Section 3.1.3 Performance:

>    For example, suppose site E obtains transit from transit providers T1
>    and T2, and there is long-term congestion between T1 and T2.  The
>    multihoming architecture MUST allow E to ensure that in normal
>    operation none of its traffic is carried over the congested
>    interconnection T1-T2.  The process by which this is achieved MAY be
>    a manual one.

Why are we adding the caveat of the last sentence?  Manual anything is bad.


In section 3.2.1:

>  A new IPv6 multihoming architecture MUST scale to accommodate orders
>    of magnitude more multi-homed sites without imposing unreasonable
>    requirements on the routing system.

This is redundant.

Sections 3.2.2 and 3.2.3 presume a real installed base.  There is none.
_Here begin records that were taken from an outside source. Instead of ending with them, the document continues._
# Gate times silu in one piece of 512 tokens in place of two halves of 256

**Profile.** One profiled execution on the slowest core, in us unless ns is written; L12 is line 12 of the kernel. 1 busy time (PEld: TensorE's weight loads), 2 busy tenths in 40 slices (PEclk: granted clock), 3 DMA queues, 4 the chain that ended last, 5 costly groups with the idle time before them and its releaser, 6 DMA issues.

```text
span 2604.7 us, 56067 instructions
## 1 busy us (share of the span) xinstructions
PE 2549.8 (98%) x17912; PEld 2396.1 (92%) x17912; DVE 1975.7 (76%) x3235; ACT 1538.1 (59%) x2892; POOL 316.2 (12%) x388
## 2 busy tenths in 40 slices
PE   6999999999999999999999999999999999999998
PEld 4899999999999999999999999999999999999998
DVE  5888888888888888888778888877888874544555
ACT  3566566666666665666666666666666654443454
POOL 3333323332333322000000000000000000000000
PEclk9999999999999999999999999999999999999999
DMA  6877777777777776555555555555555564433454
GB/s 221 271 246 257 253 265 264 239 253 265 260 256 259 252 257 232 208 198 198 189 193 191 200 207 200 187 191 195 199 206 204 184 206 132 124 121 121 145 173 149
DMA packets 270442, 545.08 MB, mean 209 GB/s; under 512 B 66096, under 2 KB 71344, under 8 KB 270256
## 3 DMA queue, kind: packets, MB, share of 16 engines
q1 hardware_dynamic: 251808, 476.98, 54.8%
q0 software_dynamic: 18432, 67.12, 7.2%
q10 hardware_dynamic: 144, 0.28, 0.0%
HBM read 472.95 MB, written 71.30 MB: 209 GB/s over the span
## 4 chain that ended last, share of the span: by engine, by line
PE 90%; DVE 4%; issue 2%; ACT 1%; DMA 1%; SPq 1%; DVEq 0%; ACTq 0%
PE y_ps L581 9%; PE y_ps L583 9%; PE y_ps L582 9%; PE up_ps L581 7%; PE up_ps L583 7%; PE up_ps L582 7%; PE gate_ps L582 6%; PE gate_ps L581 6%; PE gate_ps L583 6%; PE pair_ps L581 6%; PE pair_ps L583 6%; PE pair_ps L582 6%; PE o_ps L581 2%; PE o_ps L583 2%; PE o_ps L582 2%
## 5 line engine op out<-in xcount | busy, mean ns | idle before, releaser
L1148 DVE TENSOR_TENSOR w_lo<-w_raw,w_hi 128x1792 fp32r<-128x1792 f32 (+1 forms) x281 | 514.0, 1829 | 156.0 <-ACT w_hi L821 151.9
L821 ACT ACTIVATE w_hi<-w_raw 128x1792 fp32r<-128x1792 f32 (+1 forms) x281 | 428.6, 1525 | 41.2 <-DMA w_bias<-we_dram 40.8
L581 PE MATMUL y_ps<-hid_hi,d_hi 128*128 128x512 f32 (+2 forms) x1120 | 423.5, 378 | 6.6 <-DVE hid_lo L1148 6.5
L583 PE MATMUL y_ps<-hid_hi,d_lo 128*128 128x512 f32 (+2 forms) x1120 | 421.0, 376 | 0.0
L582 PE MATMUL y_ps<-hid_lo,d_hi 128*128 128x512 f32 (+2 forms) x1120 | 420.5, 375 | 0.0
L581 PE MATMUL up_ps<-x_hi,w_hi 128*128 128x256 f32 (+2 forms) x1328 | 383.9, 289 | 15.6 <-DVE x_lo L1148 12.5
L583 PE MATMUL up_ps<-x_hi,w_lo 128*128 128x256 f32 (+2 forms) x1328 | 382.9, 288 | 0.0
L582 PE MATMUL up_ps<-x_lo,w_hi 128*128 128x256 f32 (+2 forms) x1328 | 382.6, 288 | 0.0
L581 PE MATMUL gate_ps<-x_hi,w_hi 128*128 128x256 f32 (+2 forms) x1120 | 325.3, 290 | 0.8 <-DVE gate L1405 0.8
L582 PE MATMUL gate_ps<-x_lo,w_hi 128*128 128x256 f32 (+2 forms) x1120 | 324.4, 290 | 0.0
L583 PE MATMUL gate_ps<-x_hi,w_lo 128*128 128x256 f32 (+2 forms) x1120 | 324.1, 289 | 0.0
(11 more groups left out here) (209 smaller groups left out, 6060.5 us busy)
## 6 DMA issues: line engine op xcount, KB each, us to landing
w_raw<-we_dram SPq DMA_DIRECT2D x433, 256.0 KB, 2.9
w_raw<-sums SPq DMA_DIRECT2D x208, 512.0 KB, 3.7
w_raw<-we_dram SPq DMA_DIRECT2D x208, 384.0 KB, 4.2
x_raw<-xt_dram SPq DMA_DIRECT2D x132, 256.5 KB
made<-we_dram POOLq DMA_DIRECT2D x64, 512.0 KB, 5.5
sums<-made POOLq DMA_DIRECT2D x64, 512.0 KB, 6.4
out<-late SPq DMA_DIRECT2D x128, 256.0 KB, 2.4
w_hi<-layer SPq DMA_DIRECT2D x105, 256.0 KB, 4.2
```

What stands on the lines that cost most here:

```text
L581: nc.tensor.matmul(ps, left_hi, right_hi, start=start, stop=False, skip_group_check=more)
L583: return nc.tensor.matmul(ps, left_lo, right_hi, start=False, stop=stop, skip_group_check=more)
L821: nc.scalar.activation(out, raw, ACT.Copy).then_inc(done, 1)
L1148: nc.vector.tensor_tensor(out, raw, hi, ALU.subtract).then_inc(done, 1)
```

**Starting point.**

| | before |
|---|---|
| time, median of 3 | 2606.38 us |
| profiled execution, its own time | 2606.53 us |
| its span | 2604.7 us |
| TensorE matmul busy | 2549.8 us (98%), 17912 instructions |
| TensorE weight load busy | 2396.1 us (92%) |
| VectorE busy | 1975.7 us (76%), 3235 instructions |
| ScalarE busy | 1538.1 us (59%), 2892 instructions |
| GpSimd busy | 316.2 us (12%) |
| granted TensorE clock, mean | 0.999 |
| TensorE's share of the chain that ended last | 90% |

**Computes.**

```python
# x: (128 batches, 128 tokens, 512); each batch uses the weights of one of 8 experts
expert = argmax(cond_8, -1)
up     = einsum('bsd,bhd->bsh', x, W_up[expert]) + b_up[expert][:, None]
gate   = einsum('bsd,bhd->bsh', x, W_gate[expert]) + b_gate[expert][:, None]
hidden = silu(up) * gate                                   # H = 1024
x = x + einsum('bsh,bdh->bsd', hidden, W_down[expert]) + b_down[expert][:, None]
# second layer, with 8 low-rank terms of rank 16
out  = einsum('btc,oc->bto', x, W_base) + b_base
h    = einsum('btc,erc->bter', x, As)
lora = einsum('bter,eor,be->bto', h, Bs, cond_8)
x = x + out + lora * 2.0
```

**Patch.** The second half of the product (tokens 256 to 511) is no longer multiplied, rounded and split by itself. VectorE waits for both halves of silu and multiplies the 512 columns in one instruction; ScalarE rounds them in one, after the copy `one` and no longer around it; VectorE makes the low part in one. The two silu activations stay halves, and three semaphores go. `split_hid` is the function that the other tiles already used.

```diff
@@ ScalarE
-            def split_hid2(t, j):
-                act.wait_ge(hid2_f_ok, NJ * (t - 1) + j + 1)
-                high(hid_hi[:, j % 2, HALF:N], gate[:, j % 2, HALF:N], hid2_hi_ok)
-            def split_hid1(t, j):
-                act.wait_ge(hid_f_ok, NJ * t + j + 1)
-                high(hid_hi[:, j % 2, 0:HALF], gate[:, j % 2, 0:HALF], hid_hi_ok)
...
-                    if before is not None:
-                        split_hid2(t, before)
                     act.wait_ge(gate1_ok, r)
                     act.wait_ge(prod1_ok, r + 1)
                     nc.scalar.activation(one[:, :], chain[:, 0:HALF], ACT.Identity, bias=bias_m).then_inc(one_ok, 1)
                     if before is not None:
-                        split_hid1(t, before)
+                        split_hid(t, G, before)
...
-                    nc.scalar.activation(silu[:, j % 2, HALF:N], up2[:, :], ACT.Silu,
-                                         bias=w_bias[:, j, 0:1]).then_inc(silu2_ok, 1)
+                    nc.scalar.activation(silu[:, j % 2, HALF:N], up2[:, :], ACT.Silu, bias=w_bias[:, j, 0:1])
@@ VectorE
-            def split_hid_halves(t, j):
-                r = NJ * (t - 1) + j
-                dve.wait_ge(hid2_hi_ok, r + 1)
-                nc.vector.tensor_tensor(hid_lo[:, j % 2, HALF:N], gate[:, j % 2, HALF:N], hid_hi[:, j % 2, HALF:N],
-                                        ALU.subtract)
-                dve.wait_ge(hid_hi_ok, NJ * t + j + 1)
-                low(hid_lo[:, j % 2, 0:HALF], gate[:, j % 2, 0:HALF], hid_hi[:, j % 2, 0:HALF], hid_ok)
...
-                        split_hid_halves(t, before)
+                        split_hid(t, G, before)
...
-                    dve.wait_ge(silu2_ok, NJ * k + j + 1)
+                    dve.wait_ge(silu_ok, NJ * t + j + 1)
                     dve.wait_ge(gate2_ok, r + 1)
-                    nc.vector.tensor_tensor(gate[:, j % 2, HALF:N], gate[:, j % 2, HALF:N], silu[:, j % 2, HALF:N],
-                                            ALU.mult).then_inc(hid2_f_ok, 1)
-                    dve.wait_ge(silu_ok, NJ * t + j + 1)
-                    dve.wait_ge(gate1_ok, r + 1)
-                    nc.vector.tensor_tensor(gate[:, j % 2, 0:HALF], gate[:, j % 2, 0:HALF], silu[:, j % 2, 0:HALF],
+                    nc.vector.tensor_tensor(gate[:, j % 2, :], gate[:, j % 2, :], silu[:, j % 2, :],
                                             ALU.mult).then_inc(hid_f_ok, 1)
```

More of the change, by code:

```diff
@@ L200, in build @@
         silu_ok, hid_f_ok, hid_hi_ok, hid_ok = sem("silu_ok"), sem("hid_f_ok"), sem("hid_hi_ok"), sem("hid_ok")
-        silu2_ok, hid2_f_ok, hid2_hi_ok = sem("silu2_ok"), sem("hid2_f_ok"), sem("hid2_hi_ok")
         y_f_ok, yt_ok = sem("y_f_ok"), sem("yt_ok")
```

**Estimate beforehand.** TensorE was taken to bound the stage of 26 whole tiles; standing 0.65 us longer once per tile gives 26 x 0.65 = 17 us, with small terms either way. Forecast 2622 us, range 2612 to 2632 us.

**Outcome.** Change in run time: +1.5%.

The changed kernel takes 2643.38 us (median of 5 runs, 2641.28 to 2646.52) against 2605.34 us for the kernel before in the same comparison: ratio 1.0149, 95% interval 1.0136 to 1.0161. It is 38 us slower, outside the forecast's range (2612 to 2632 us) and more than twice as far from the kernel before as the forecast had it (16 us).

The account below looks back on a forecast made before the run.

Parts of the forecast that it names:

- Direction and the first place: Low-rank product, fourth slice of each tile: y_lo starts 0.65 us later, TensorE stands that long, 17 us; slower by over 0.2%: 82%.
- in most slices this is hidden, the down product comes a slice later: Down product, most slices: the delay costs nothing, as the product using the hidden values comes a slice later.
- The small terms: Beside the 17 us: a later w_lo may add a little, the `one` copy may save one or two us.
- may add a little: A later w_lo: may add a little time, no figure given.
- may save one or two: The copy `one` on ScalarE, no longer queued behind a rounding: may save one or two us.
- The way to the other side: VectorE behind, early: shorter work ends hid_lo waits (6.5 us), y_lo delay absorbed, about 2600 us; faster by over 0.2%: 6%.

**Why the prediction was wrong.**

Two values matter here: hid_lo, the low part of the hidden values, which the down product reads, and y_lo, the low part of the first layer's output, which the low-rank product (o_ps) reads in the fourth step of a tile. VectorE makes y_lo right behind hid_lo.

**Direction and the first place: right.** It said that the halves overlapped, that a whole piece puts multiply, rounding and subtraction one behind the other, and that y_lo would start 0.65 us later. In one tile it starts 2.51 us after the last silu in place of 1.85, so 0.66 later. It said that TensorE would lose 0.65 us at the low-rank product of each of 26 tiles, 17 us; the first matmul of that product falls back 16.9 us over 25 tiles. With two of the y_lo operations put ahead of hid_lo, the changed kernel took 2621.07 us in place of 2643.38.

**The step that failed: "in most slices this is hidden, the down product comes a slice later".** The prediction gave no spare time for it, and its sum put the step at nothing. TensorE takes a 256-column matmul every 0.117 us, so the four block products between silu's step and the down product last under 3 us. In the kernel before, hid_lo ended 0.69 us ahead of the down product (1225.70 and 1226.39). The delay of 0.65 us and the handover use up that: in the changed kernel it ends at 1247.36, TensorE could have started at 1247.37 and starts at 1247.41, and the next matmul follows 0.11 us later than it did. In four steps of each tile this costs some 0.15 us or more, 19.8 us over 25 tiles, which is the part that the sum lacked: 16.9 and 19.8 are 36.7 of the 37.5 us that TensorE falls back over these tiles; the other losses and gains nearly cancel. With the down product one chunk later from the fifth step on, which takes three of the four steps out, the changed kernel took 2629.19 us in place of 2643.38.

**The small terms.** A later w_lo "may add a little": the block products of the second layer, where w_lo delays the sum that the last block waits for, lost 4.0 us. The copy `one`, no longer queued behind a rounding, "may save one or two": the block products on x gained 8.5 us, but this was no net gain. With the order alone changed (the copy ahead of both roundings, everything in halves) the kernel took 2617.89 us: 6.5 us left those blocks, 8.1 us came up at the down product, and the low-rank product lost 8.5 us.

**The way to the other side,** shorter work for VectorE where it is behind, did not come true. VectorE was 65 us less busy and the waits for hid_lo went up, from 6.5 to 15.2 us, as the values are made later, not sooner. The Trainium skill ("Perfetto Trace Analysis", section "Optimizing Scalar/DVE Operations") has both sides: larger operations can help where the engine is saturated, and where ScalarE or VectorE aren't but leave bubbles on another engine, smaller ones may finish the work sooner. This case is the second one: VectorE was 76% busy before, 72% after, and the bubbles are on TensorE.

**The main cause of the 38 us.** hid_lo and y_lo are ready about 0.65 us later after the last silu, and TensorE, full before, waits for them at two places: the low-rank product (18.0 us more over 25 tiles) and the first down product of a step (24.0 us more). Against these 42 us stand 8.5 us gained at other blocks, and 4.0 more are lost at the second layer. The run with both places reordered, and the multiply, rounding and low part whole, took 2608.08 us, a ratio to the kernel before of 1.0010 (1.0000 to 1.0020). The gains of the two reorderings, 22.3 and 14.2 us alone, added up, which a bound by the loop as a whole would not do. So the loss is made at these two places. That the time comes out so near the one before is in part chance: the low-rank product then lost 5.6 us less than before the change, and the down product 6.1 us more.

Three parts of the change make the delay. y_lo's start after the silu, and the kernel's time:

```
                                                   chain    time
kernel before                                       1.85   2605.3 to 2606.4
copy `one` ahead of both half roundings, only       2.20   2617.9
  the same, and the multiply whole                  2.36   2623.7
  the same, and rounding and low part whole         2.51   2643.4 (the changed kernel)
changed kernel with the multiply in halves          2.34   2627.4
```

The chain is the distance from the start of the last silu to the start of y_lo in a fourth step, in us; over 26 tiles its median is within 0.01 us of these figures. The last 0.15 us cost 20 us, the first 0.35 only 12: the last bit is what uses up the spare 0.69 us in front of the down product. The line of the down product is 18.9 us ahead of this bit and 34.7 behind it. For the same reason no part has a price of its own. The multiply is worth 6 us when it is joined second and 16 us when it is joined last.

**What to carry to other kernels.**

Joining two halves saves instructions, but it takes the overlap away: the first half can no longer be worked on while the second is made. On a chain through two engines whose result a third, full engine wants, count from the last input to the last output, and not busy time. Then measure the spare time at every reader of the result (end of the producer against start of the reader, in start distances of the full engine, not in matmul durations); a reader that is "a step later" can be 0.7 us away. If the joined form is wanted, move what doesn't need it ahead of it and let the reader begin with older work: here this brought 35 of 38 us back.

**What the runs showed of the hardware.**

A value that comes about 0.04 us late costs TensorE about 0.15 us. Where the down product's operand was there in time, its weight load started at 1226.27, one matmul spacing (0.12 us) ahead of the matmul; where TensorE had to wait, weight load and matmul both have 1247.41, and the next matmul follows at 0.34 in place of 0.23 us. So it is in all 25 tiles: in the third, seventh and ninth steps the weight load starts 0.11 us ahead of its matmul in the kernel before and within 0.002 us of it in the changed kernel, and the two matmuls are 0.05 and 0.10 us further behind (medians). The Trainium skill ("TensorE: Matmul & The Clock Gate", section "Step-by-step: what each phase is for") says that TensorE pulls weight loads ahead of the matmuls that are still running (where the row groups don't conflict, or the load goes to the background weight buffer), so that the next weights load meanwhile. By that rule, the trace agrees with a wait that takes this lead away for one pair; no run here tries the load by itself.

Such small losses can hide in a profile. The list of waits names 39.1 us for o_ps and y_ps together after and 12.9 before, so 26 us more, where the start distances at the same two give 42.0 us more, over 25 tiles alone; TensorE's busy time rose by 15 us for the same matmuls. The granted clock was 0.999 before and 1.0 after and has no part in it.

Section 3.2.5 also sounds either redundant or unworkable.  If what you mean 
is that you must be able to retrieve routing information from a router, 
then fine.  If what you mean is that administrators should be able to 
remotely manage and monitor end systems for purposes of multihoming, that's 
a whole other kettle of fish.

Section 4  Security Considerations

This seems overly broad.  I think what you mean is the following:

    It MUST be theoretically possible to deploy a multihomed site that
    is no less secure than a single-homed site.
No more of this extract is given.